All WordPress.com Themes

Quelle: RedHat Stack

How we interact with information: The new era of search

In today’s rapidly evolving technological landscape, generative AI, and especially Large Language Models (LLMs), are ushering in a significant inflection point. These models stand at the forefront of change, reshaping how we interact with information.

The utilization of LLMs for content consumption and generation holds immense promises for businesses. They have the potential to automate content creation, enhance content quality, diversify content offerings, and even personalize content. This is an inflection point and great opportunity to discover innovative ways to accelerate your business’s potential; explore the transformative impact and shape your business strategy today.

LLMs are finding practical applications in various domains. Take, for example, Microsoft 365 Copilot—a recent innovation aiming to reinvent productivity for businesses by simplifying interactions with data. It makes data more accessible and comprehensible by summarizing email threads in Microsoft Outlook, highlighting key discussion points, suggesting action items in MicrosoftTeams, and enabling users to automate tasks and create chatbots in Microsoft Power Platform.

Data from GitHub demonstrates the tangible benefits of Github Copilot, with 88 percent of developers reporting increased productivity and 73 percent reporting less time spent searching for information or examples.

Transforming how we search

Remember the days when we typed keywords into search bars and had to click on several links to get the information we needed?

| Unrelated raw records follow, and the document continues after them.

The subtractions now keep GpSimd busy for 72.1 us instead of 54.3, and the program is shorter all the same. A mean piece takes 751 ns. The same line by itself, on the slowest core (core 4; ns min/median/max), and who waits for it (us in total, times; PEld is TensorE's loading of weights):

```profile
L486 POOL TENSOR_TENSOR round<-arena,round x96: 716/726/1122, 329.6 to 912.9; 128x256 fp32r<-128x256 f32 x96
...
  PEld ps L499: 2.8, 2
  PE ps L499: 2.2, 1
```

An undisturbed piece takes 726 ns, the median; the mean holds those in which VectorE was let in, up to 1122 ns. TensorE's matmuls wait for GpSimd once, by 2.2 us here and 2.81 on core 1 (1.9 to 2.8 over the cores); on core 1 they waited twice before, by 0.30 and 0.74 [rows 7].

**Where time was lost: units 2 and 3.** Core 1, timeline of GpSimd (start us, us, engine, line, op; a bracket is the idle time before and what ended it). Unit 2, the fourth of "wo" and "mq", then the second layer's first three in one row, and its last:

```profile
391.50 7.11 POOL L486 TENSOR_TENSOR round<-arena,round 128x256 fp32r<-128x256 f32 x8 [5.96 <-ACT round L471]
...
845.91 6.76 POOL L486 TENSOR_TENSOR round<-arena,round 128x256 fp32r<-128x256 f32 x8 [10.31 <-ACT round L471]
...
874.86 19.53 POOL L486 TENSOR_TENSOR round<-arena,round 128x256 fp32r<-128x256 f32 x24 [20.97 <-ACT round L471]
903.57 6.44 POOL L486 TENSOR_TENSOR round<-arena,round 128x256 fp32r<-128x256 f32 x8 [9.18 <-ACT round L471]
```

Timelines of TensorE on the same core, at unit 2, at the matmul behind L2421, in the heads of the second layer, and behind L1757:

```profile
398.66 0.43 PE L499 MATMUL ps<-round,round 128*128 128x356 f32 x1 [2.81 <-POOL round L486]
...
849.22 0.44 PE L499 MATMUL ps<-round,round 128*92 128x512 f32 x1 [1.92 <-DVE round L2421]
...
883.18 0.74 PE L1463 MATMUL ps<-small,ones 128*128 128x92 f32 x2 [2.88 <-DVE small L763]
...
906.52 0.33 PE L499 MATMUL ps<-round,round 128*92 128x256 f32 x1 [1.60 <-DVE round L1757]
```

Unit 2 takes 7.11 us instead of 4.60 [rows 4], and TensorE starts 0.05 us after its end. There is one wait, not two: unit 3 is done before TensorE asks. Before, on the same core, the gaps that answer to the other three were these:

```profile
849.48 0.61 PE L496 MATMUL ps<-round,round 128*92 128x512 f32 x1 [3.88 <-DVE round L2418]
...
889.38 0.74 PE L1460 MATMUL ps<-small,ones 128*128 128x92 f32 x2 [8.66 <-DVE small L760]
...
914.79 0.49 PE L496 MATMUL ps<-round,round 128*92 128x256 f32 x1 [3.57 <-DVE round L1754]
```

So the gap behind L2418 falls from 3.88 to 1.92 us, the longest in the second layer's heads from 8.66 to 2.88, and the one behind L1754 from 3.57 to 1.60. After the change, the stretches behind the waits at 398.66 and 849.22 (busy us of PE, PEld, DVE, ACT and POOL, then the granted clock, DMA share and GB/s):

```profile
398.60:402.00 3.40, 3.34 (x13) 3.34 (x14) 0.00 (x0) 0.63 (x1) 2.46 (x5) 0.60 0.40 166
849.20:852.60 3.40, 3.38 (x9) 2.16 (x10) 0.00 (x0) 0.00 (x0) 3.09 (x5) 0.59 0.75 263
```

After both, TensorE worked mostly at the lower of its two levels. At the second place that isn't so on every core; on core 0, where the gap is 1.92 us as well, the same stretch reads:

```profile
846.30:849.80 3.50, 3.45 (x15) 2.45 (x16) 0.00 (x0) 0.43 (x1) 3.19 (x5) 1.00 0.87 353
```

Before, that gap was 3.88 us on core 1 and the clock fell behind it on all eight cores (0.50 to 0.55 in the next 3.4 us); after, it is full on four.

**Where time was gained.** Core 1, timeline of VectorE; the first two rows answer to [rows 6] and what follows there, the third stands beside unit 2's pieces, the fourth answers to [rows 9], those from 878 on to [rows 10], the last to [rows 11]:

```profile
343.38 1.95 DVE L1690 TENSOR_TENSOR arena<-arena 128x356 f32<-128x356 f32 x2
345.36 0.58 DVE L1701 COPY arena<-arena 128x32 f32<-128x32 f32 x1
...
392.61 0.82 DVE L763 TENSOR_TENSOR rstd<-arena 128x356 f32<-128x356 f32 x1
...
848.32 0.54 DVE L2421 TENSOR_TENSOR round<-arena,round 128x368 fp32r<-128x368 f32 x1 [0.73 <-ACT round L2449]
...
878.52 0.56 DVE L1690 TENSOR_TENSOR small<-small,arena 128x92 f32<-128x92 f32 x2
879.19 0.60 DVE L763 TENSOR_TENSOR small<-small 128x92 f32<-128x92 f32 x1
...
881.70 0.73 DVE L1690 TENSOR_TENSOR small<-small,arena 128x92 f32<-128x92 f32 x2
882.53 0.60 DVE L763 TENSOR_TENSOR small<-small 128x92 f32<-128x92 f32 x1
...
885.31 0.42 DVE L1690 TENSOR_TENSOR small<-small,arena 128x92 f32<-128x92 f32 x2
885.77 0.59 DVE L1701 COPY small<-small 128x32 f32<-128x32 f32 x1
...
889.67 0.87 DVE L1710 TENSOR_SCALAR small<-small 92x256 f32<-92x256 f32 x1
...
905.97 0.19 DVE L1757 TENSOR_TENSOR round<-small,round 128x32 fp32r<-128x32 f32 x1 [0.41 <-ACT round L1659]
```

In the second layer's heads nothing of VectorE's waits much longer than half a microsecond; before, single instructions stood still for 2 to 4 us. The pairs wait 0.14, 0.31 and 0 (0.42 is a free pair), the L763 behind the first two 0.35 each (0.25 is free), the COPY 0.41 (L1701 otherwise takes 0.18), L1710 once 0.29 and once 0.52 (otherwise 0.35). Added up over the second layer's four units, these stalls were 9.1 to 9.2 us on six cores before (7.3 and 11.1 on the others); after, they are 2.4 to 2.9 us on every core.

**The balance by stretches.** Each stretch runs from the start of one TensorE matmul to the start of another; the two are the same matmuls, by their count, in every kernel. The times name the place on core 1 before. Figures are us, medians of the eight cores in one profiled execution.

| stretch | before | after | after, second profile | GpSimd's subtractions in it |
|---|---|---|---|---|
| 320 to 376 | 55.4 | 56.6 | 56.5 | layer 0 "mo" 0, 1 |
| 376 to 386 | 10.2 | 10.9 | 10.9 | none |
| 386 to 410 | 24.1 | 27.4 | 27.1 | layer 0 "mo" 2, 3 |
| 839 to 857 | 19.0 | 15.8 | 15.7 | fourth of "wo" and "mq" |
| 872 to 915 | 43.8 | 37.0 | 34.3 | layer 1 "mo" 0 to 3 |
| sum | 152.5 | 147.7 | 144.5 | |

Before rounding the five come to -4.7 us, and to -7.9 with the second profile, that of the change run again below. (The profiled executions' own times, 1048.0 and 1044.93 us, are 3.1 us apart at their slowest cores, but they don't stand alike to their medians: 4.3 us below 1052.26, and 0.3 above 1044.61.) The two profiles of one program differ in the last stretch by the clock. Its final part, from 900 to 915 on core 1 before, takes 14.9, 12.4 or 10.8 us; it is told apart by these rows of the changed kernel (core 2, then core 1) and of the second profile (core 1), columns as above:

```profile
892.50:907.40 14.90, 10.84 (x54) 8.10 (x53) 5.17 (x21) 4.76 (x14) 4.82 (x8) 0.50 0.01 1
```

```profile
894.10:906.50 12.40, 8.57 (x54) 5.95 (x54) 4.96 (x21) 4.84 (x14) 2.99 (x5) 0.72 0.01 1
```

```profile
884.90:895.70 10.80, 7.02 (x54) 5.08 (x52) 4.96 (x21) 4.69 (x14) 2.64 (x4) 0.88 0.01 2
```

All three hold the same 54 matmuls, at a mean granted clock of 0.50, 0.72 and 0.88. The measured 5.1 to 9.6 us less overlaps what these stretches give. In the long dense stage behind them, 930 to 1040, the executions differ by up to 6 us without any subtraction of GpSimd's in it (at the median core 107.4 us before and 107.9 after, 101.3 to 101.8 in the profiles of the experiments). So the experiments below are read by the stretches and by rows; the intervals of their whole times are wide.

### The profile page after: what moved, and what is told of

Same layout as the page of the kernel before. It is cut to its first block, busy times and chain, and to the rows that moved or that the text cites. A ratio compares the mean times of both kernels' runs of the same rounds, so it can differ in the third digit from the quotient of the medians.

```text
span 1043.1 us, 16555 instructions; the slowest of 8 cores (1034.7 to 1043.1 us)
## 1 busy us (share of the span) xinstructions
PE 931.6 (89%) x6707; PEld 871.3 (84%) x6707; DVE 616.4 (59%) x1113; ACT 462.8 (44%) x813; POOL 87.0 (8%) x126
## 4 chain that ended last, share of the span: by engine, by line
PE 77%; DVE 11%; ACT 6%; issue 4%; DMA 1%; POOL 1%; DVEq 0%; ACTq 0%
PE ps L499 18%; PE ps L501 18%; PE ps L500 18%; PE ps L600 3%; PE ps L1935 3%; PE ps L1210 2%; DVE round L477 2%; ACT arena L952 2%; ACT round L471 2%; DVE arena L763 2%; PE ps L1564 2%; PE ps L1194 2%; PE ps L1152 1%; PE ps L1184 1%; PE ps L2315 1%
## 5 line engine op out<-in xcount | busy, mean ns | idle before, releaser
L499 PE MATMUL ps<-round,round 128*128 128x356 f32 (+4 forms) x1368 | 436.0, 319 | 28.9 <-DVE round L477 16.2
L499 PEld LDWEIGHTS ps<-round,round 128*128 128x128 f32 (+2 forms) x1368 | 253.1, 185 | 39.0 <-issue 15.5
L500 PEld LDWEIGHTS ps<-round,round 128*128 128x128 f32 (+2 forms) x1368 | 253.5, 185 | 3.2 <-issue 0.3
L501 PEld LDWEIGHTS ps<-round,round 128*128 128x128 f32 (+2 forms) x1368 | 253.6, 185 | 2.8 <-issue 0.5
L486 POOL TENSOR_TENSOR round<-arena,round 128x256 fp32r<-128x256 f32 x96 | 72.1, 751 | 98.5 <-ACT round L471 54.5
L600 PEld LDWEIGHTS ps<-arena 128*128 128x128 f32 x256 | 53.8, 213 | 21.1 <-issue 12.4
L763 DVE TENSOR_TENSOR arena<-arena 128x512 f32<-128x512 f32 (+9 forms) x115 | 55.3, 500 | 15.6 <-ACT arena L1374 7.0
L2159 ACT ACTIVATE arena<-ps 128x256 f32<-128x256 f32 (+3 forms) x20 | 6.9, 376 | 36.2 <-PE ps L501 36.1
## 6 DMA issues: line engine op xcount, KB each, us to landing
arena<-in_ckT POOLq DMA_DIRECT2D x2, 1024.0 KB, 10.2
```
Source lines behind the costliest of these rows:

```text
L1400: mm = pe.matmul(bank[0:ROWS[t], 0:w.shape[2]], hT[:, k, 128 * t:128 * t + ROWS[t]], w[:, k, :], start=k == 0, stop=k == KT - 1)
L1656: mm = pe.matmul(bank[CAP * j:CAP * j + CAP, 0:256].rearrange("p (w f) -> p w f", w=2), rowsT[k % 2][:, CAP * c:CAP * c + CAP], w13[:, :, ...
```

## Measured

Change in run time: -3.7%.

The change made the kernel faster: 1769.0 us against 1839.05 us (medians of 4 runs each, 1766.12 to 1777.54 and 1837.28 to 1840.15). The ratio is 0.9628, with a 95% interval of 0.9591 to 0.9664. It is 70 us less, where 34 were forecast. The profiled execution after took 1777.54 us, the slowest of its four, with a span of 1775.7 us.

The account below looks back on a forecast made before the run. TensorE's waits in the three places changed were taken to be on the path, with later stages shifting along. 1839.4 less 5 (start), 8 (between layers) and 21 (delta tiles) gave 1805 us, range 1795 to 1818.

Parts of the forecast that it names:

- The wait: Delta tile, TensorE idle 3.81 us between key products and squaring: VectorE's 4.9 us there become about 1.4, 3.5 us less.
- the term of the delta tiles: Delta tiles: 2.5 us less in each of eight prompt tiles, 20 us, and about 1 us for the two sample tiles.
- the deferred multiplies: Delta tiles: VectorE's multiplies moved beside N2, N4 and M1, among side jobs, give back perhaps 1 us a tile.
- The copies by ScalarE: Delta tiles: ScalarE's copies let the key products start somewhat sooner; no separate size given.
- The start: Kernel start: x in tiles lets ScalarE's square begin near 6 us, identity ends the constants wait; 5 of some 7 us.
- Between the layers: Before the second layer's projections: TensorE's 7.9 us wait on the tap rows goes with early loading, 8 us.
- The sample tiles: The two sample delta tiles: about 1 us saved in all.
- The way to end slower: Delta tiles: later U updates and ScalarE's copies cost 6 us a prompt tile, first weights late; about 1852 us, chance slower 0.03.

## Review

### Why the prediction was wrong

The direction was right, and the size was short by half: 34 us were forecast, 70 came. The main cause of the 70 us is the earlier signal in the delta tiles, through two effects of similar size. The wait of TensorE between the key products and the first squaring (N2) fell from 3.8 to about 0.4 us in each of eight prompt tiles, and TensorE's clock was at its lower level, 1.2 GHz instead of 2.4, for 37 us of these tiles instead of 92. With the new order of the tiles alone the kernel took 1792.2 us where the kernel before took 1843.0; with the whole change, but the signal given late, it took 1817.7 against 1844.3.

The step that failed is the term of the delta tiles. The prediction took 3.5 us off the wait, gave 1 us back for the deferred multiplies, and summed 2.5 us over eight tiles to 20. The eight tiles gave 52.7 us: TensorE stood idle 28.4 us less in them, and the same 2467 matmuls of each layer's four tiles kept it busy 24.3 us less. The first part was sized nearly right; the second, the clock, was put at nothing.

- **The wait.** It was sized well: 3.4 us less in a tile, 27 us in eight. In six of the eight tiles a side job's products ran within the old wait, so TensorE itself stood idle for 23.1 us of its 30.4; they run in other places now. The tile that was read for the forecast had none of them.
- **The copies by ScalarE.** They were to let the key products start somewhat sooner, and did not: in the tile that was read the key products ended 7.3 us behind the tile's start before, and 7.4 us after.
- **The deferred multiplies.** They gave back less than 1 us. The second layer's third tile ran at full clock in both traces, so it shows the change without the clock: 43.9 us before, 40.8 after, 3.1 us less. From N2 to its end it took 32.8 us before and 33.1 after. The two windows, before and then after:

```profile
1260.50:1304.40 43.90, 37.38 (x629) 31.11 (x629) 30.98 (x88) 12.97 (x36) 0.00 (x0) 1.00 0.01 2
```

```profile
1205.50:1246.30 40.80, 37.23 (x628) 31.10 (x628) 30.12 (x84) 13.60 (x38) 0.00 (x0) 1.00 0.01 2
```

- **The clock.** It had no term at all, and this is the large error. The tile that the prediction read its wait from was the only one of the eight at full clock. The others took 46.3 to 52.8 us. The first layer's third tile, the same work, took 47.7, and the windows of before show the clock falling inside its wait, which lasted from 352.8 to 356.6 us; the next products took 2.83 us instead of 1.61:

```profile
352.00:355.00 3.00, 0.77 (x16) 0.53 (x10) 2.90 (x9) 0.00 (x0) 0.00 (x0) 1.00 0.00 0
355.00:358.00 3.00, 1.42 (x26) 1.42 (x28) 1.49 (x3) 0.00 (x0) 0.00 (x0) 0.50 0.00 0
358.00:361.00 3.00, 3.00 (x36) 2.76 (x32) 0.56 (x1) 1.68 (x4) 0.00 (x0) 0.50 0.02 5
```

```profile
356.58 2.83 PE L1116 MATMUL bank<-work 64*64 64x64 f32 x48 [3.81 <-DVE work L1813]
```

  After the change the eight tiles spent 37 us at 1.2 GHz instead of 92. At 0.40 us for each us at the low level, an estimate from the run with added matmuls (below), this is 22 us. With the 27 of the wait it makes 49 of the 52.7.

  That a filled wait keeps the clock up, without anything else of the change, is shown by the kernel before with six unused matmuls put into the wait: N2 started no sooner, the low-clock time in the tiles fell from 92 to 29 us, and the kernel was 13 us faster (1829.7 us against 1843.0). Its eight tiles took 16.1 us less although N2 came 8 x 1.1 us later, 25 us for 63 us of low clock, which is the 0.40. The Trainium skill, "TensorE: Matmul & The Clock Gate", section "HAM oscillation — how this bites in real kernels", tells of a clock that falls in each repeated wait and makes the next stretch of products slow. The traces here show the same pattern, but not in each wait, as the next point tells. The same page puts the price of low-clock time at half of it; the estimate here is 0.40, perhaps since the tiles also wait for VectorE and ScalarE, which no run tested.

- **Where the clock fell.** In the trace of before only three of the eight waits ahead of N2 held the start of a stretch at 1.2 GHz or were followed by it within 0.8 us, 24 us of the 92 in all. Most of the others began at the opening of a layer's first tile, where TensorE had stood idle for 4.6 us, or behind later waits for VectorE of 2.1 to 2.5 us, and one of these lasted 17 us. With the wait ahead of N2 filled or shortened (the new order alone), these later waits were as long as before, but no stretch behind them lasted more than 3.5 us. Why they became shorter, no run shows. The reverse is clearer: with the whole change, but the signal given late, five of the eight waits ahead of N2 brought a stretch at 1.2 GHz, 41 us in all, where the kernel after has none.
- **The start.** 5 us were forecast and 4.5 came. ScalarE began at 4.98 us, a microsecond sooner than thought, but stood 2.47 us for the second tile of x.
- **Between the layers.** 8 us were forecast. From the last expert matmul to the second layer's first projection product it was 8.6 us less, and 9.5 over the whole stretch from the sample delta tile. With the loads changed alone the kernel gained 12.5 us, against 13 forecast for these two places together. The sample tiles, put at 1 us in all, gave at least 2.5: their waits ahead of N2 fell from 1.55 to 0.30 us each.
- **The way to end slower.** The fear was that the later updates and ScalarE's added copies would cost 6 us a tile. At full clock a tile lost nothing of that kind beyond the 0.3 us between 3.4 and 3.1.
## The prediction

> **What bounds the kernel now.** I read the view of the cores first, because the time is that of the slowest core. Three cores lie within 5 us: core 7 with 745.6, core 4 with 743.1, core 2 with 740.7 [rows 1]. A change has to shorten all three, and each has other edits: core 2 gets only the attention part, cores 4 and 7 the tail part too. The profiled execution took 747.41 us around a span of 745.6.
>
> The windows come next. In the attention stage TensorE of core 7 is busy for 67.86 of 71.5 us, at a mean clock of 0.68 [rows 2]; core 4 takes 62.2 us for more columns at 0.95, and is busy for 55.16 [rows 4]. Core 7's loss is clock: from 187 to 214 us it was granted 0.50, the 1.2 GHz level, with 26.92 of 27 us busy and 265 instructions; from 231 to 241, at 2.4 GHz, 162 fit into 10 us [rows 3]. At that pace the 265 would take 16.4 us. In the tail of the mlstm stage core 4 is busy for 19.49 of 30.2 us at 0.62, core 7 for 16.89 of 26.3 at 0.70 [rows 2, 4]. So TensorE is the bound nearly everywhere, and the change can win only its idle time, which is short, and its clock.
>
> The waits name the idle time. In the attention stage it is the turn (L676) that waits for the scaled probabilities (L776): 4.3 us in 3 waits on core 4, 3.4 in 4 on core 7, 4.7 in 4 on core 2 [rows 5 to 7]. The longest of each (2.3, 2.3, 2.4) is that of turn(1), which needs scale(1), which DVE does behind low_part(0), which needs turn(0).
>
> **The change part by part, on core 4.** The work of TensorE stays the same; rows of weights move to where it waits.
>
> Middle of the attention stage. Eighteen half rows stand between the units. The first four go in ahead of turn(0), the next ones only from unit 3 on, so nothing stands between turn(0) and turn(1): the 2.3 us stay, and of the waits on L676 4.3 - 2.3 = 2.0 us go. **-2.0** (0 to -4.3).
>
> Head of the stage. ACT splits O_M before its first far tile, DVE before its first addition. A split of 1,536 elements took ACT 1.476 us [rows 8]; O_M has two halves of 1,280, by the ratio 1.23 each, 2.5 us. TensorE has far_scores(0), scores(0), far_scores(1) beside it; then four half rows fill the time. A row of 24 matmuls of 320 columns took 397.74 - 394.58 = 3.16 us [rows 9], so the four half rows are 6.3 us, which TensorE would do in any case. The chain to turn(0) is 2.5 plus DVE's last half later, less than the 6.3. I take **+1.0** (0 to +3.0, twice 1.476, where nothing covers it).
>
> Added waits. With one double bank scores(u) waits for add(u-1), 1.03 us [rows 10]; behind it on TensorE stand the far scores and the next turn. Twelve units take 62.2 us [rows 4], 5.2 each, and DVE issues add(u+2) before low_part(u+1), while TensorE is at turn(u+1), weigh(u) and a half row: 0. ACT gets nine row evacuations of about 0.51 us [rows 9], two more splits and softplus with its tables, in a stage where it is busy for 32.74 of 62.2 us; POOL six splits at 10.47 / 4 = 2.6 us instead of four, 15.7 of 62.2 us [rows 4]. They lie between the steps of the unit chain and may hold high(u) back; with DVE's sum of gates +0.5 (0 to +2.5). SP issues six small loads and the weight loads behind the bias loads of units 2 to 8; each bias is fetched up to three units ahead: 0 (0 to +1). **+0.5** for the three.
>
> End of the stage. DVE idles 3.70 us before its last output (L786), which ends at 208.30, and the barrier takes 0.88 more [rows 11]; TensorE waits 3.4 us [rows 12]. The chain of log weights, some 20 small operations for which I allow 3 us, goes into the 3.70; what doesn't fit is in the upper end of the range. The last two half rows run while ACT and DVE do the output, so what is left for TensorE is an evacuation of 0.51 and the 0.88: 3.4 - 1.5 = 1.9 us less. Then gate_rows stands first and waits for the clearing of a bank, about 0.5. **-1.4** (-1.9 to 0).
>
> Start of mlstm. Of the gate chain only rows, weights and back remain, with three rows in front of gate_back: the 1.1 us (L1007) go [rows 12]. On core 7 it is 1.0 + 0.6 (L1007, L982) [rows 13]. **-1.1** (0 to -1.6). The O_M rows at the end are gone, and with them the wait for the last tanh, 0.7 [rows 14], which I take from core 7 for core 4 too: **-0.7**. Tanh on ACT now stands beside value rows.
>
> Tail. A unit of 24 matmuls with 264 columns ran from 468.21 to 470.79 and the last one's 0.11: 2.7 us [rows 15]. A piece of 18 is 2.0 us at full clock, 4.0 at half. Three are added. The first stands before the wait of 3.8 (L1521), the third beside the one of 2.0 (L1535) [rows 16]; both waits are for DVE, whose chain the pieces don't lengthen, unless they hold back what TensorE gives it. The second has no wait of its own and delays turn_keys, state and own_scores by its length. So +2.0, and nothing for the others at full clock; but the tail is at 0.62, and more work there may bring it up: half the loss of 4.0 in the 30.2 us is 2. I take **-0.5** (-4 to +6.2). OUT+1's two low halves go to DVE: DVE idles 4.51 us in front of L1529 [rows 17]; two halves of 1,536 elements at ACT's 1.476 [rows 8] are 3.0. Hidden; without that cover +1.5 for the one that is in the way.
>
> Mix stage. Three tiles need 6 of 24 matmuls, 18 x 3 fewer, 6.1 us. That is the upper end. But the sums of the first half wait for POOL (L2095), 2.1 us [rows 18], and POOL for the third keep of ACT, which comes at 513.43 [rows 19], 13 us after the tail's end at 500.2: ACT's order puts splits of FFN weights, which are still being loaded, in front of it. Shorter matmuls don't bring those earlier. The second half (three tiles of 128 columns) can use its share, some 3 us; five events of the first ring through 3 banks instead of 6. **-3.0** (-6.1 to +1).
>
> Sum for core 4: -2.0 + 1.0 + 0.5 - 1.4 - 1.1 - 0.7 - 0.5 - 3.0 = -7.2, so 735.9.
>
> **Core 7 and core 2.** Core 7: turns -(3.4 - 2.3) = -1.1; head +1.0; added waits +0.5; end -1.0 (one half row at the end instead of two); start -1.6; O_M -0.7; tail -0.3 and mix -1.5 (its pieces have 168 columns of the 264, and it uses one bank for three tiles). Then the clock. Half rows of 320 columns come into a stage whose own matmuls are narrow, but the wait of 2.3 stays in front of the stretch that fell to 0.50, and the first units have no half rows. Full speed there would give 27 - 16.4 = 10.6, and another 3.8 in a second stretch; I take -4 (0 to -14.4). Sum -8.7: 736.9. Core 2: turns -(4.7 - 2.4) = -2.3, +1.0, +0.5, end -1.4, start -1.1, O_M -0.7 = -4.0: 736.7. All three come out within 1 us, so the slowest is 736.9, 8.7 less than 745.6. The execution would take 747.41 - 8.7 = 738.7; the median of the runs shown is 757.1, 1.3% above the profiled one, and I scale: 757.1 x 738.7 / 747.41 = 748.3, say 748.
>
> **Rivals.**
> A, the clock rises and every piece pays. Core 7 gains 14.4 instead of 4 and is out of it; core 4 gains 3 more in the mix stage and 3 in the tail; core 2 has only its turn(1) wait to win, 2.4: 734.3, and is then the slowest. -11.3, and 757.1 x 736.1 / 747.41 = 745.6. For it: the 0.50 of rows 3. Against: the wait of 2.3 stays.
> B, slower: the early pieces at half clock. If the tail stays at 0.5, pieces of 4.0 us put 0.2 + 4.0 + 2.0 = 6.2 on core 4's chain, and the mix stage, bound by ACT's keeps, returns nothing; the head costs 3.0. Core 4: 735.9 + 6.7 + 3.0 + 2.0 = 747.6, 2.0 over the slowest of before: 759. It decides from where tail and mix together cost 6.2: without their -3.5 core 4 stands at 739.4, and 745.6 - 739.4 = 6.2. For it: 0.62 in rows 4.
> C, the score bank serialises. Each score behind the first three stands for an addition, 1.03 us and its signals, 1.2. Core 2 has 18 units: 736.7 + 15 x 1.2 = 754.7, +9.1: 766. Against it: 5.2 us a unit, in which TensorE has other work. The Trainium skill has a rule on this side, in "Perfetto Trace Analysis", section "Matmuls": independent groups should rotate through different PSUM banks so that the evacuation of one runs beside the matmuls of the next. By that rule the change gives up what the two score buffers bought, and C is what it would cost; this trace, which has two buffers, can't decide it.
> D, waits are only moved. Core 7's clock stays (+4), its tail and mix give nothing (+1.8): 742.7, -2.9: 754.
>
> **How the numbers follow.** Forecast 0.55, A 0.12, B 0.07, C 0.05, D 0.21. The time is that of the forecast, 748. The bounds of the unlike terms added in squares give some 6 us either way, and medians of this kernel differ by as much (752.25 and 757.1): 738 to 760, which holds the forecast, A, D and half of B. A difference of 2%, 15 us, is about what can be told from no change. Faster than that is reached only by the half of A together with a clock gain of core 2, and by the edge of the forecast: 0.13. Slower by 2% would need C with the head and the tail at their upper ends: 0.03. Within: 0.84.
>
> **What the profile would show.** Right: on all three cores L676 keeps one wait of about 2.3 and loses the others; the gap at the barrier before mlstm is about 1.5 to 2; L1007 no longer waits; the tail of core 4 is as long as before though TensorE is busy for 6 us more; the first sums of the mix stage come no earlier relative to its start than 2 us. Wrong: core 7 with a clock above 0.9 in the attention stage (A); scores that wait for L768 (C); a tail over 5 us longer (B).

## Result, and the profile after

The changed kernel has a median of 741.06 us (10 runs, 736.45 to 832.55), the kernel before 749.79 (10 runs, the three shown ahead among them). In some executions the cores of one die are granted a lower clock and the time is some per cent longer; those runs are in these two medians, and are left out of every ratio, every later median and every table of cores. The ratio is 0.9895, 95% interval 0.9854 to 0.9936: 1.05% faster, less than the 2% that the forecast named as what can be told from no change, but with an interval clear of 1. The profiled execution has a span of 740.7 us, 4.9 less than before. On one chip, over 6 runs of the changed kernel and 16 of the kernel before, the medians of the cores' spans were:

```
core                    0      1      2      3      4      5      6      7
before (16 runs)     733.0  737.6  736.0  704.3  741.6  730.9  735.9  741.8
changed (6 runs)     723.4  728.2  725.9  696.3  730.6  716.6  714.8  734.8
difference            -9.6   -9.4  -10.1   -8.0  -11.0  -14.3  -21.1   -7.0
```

Today, search engines like Bing are changing the game. Instead of providing a lengthy list of links, they intelligently interpret your question and source from various corners of the internet. What’s more, they present the information in a clear and concise manner, complete with sources.

The shift in online search is making the process more user-friendly and helpful. We are moving from endless lists of links towards direct, easy-to-understand answers. The way we search online has undergone a true evolution.

Now, imagine the transformative impact if businesses could search, navigate, and analyze their internal data with a similar level of ease and efficiency. This new paradigm would enable employees to swiftly access corporate knowledge and harness the power of enterprise data. This architectural pattern is known as Retrieval Augmented Generation (RAG), a fusion of Azure Cognitive Search and Azure OpenAI Service—making this streamlined experience possible.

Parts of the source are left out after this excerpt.